C.N. Douglas, comp. Forty Thousand Quotations: Prose and Poetical. 1917.
Cupid
That blind, rascally boy that abuses every one’s eyes, because his own are out.
Love, well thou knowest, no partnership allows; Cupid averse rejects divided vows.
Love is a child that talks in broken language, yet then he speaks most plain.
The wounds invisible that Love’s keen arrows make.
Thou art figured blind, and yet we borrow our best sight from thee.
There is music in the beauty, and the silent note which Cupid strikes, far sweeter than the sound of an instrument.
There is an English song beginning, “Love knocks at the door.” He knocks less often than he finds it open.
Love is ever busy with his shuttle, is ever weaving into life’s dull warp bright, gorgeous flowers, and scenes Arcadian.
According to the Asiatics, Cupid’s bow is strung with bees which are apt to sting, sometimes fatally, those who meddle with it.
Before the birth of Love, many fearful things took place through the empire of necessity; but when this god was born, all things rose to men.

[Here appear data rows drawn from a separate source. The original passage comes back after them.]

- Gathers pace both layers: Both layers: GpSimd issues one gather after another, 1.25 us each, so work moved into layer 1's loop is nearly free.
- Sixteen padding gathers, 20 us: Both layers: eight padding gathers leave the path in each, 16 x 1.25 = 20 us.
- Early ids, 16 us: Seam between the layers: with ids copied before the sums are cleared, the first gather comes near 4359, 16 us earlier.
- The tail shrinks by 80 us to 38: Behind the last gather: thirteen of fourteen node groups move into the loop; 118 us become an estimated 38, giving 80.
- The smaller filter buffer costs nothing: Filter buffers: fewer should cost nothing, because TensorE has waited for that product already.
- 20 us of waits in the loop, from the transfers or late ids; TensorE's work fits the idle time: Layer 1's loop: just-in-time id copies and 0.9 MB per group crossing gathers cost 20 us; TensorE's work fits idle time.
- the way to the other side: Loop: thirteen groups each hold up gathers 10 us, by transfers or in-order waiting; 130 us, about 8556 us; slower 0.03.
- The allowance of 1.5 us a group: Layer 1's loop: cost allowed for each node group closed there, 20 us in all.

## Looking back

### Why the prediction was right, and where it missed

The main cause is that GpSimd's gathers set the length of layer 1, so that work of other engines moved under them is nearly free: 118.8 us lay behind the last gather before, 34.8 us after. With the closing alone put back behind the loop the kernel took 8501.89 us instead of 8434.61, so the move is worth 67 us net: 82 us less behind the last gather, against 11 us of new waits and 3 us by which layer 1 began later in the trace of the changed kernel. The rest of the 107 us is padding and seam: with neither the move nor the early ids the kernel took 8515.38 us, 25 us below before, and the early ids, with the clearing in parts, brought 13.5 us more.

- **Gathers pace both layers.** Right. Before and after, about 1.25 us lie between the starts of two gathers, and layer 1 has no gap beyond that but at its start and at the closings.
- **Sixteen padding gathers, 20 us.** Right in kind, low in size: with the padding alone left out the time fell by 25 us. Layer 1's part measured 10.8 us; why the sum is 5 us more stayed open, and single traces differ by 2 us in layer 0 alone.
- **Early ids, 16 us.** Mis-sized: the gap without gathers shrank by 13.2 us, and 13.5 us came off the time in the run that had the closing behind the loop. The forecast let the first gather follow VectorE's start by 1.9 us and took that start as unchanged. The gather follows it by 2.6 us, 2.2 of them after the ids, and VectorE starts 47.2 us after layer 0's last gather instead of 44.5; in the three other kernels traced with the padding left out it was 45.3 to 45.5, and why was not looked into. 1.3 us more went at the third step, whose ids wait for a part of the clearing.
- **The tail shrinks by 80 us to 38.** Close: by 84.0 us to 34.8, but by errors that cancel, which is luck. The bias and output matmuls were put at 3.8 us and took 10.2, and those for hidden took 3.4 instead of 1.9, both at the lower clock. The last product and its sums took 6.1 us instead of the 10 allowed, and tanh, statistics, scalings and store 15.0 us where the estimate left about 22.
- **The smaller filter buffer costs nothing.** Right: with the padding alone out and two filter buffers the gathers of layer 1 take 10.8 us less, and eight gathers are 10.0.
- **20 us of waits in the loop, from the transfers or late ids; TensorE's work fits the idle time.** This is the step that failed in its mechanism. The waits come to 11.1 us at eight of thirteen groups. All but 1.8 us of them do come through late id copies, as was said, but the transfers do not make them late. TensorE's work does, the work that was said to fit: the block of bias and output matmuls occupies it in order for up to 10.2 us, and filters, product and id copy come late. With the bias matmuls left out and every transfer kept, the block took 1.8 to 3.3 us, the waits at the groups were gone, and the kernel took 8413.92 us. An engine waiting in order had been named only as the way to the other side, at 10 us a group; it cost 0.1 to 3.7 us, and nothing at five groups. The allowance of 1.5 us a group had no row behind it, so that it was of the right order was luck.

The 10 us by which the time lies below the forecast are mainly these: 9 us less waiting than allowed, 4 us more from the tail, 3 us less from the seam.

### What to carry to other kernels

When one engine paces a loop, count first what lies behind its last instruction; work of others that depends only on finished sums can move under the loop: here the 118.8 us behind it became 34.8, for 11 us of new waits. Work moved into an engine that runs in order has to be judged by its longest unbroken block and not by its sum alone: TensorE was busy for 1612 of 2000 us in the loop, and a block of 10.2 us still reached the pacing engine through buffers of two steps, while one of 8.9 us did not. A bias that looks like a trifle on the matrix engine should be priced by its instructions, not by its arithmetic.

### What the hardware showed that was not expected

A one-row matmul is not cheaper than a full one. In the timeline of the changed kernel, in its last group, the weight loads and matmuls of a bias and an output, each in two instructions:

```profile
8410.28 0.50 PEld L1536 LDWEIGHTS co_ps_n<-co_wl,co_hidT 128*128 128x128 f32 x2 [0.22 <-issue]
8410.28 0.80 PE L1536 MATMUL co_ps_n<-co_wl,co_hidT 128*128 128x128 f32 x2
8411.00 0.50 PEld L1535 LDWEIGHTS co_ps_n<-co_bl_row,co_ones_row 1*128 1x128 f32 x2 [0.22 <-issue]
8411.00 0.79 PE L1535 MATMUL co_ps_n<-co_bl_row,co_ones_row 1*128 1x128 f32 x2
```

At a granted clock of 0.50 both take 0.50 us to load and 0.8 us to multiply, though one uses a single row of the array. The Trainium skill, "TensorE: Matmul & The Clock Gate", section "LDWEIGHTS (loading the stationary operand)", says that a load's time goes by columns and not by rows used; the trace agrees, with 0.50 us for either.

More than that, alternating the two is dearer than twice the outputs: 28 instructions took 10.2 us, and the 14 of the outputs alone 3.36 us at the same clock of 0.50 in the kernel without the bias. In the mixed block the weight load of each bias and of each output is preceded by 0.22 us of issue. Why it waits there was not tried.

We say love is blind, and the figure of Cupid is drawn with a bandage around his eyes. Blind—yes, because he does not see what he does not like; but the sharpest-sighted hunter in the universe is Love for finding what he seeks, and only that.
In the true mythology, Love is an immortal child, and Beauty leads him as guide; nor can we express a deeper sense than when we say Beauty is the pilot of the young soul.
Love can take what shape he pleases; and when once begun his fiery inroad in the soul, how vain the after knowledge which his presence gives! We weep or rave; but still he lives, and lives master and lord, amidst pride and tears and pain.